A: If you have a fraction in the equation, you can simplify the fraction by dividing the numerator and denominator by their greatest common divisor (GCD). For example, if you have the fraction:

$$\frac{3,008}{470}$$

You can simplify the fraction by dividing both the numerator and denominator by 2:

$$\frac{1,504}{235}$$

Q: How do I use a calculator to solve for time?

A: To use a calculator to solve for time, you can plug in the values for distance and rate, and then divide the distance by the rate. For example, if you know that a car travels 240 miles in 4 hours, you can use a calculator to solve for the rate:

$$r = \frac{d}{t} = \frac{240}{4} = 60$$

Q: What if I have a complex equation?

A: If you have a complex equation, you can use algebra to solve for the variable. For example, if you have the equation:

$$470 \cdot h + 200 = 3,008$$

You can solve for h by subtracting 200 from both sides of the equation, and then dividing both sides of the equation by 470:

$$h = \frac{3,008 - 200}{470} = \frac{2,808}{470} = 6$$

Q: How do I use a formula to solve for time in a real-world application?

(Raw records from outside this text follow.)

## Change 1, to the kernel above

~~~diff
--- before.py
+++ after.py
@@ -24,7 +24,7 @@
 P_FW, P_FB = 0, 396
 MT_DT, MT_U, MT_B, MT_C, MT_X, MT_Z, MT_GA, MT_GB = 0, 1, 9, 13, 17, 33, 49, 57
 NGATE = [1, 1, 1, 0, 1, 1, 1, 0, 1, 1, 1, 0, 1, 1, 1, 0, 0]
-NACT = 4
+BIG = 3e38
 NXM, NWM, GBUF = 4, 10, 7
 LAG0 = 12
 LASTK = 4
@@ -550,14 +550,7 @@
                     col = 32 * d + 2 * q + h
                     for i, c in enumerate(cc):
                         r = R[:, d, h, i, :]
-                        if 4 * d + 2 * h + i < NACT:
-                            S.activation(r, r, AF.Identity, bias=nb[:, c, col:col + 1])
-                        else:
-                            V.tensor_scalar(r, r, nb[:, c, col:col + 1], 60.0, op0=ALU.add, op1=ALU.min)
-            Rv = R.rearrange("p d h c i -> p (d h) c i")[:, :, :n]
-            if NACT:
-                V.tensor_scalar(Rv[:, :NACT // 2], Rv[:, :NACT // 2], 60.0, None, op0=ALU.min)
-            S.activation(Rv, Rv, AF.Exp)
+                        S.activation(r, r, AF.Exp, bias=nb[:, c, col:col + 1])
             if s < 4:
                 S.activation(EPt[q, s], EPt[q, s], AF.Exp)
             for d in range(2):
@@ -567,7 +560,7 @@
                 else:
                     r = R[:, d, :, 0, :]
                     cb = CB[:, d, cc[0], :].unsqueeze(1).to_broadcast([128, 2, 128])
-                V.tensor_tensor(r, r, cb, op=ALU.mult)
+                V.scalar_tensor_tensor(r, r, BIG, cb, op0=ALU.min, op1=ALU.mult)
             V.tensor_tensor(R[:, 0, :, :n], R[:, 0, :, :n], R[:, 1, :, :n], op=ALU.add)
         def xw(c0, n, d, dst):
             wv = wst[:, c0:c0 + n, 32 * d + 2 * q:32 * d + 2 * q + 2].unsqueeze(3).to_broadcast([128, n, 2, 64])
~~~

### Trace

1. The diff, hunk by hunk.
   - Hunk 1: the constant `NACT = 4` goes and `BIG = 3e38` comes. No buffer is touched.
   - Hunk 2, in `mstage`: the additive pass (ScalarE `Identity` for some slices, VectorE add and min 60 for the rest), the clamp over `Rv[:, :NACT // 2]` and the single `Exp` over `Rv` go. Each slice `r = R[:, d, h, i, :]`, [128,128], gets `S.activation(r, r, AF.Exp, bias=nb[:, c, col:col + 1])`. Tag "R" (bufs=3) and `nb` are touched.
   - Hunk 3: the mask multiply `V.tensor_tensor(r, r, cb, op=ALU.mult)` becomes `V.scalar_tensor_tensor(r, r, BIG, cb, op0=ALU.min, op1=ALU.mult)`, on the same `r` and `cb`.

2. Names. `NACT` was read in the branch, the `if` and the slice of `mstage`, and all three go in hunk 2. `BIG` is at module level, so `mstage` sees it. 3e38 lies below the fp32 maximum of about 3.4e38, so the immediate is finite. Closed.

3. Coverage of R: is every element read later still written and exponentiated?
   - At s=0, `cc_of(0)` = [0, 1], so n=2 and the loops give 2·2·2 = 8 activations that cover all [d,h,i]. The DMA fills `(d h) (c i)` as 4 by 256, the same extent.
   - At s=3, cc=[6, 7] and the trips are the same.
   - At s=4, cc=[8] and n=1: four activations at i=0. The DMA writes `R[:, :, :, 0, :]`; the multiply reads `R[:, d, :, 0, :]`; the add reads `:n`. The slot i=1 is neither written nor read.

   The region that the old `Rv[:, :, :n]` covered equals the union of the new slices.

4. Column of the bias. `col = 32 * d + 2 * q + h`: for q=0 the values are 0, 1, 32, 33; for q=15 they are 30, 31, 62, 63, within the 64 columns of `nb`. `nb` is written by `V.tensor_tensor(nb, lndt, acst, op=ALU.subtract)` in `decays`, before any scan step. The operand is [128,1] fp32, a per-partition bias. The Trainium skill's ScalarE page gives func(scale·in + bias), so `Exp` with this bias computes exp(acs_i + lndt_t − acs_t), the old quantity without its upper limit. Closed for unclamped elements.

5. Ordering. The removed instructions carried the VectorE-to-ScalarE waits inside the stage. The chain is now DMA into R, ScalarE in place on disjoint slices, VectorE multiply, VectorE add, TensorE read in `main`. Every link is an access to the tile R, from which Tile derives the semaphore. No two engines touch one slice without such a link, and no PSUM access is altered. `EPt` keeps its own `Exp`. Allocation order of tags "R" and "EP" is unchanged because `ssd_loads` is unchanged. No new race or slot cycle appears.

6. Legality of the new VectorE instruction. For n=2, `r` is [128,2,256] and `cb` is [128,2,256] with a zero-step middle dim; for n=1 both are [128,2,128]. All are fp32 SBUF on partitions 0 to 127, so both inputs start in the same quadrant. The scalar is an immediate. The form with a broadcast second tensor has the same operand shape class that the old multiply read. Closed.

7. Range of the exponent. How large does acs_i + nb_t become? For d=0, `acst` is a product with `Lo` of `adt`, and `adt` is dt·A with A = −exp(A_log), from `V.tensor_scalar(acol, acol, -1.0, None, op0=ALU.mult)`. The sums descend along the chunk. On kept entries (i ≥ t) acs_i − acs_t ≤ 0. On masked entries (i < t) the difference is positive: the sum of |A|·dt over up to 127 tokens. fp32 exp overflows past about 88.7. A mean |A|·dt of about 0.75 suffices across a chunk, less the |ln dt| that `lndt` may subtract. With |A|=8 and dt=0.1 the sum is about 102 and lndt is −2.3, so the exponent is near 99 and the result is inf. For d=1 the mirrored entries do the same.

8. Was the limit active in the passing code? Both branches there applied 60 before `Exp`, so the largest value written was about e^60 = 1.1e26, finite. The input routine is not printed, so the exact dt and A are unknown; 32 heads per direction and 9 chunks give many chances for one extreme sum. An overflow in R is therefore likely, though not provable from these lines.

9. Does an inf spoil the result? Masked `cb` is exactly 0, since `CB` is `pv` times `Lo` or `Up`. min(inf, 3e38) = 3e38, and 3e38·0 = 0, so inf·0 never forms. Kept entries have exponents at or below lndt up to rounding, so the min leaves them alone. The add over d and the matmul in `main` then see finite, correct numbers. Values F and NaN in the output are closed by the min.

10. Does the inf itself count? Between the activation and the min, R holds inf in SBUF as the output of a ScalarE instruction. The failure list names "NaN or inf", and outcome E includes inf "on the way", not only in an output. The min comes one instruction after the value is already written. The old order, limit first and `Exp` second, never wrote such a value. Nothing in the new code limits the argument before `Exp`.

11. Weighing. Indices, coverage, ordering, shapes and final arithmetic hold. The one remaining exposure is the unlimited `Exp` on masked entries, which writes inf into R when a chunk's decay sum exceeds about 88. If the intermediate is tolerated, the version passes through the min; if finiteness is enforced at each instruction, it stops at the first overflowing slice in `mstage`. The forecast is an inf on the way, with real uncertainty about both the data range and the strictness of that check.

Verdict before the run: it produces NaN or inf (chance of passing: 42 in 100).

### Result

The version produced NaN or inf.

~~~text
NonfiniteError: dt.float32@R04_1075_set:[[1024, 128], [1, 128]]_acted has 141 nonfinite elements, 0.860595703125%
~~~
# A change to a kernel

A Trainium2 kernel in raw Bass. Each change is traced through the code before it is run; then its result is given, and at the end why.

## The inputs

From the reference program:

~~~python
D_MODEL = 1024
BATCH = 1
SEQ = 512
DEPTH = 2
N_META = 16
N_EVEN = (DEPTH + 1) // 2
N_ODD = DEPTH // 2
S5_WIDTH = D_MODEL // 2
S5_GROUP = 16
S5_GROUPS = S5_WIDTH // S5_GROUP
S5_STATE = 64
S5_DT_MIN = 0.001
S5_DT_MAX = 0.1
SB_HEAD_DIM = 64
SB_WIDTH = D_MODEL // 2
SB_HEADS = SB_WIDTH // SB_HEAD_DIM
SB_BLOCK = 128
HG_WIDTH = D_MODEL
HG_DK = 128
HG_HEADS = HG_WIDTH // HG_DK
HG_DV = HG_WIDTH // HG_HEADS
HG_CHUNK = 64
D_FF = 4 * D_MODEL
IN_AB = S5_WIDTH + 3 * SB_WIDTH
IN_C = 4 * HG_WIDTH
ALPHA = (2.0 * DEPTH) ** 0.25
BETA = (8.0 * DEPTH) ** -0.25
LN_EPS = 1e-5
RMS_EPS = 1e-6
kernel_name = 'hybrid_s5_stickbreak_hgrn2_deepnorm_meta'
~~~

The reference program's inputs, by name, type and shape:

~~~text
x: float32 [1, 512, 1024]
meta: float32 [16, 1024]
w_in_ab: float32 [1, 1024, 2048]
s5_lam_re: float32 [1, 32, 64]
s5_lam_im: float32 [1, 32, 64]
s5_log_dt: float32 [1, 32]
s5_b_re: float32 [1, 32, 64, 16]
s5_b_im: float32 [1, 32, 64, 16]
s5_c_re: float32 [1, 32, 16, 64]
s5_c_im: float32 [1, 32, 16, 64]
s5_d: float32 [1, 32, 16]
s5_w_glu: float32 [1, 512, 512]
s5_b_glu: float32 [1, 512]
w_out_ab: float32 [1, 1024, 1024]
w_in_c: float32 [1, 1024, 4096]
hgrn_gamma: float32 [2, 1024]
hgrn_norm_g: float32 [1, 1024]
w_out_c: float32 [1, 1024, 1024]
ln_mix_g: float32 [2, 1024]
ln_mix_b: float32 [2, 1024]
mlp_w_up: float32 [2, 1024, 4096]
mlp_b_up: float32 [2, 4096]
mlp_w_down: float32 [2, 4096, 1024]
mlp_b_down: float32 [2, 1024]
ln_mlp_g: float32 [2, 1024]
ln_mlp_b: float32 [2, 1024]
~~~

A: To use a formula to solve for time in a real-world application, you need to identify the variables in the equation and plug in the values. For example, if you are planning a road trip and you know the distance to your destination and the speed limit, you can use the formula to solve for the time:

$$t = \frac{d}{r} = \frac{240}{60} = 4$$

Q: What are some common mistakes to avoid when solving for time?

A: Some common mistakes to avoid when solving for time include:

• Not checking units: Make sure that your units are consistent.
• Not simplifying fractions: Simplify fractions by dividing the numerator and denominator by their greatest common divisor (GCD).
• Not using a calculator: Use a calculator to simplify calculations.
• Not checking the equation: Check the equation to make sure that it is correct.

Conclusion

Solving for time is an important concept in mathematics and has many real-world applications. By understanding the formula and using algebra, you can solve for time in a variety of situations. Remember to check your units, simplify fractions, and use a calculator to simplify calculations.